### [What to produce]
One line at a time, check the entries below for the word "change", and copy each line that has it.

### [The input]
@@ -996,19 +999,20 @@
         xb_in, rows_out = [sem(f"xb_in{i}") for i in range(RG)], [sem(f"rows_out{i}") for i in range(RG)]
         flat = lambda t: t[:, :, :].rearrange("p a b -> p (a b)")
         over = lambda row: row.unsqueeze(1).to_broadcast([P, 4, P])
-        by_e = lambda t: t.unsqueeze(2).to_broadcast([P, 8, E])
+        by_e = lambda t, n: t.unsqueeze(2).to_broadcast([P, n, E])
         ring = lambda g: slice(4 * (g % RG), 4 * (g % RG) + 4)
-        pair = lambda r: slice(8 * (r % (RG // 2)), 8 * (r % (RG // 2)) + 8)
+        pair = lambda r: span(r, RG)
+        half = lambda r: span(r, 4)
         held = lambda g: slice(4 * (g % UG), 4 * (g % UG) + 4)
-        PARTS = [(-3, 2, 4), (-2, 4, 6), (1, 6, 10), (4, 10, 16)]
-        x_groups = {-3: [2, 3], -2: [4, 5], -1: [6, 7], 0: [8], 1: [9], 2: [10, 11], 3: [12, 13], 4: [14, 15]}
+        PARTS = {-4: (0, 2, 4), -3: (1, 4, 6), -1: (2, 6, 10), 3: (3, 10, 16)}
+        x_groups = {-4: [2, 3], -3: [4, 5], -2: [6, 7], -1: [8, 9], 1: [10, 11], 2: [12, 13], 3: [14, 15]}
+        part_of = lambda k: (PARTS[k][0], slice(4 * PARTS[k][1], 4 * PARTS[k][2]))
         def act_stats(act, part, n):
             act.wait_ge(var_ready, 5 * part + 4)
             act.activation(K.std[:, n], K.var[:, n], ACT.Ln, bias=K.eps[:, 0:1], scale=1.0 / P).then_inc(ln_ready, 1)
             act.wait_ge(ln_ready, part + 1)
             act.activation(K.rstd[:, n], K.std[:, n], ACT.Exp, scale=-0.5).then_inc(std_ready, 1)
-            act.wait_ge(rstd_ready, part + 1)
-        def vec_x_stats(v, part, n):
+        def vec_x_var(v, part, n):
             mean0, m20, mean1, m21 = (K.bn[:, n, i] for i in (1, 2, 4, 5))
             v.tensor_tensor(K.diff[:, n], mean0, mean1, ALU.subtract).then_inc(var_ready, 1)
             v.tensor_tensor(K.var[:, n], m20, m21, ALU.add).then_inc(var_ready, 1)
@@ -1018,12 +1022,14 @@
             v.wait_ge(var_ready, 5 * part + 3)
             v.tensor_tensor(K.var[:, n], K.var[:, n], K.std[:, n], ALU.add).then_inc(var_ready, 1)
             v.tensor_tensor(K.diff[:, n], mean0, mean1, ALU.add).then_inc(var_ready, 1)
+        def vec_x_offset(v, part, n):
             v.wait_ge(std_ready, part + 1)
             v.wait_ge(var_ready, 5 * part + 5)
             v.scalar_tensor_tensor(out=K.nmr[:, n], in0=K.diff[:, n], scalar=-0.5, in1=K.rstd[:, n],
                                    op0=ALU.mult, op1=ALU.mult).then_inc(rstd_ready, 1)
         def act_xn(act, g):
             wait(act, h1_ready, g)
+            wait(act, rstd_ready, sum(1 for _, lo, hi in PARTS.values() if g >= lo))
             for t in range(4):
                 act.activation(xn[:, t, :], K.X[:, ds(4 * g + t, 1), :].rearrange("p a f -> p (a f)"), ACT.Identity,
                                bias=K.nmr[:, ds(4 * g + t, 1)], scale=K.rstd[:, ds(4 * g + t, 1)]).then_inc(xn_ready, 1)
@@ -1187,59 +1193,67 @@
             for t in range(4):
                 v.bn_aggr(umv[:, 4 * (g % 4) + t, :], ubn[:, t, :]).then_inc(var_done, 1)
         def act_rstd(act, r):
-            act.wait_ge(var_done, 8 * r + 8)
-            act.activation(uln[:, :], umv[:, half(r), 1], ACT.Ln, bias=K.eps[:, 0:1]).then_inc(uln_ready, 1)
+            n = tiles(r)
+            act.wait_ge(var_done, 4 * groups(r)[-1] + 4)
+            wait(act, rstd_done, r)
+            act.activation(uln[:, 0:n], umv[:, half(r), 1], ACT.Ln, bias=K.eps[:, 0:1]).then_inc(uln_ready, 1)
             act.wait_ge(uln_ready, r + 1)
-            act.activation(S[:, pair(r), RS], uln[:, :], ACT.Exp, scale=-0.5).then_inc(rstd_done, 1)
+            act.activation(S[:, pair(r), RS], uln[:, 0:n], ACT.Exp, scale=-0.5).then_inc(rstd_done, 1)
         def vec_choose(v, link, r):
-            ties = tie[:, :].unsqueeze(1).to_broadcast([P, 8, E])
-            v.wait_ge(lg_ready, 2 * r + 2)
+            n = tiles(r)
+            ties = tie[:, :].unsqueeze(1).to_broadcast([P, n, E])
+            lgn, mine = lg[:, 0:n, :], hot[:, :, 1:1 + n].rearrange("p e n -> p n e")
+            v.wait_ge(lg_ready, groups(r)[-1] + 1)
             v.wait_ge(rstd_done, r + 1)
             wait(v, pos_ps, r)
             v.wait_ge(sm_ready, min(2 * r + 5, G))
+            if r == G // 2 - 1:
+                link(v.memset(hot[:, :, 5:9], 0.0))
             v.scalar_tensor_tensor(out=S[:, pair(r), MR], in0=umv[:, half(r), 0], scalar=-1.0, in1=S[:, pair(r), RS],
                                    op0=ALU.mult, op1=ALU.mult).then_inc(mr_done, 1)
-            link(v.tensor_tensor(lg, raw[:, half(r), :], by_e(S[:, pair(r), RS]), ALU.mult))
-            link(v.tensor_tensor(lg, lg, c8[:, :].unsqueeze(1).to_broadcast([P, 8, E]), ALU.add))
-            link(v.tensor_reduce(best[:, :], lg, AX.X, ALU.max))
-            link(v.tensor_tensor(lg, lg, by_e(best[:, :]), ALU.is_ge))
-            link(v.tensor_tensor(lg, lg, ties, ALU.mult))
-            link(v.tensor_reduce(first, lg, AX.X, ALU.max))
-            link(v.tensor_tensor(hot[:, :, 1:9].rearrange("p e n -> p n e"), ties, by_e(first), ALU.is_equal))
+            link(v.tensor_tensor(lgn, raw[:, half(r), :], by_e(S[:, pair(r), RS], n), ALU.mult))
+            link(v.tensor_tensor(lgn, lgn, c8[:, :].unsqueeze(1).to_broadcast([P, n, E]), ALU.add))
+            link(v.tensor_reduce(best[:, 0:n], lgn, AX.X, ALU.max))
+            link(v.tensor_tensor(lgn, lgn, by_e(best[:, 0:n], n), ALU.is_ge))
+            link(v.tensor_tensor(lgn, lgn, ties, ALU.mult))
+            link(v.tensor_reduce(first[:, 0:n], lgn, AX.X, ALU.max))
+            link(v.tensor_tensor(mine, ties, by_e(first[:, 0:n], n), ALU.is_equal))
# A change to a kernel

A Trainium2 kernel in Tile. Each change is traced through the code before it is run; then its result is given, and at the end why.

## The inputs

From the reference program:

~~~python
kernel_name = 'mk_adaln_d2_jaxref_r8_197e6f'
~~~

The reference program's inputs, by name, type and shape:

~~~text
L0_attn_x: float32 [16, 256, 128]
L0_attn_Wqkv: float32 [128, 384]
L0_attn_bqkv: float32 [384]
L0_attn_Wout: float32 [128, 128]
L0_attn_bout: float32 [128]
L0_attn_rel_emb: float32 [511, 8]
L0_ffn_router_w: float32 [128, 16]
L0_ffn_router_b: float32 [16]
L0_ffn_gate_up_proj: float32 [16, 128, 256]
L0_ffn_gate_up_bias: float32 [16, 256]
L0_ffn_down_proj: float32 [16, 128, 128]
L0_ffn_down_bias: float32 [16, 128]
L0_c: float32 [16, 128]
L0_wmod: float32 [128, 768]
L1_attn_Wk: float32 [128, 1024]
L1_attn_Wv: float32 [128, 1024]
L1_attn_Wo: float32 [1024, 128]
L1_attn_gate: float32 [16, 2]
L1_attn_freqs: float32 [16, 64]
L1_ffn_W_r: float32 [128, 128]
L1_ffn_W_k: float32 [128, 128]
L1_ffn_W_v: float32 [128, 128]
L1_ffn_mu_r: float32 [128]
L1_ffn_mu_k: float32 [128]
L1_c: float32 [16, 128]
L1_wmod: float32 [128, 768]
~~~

### [Written answer]
# A change to a kernel
A Trainium2 kernel in Tile. Each change is traced through the code before it is run; then its result is given, and at the end why.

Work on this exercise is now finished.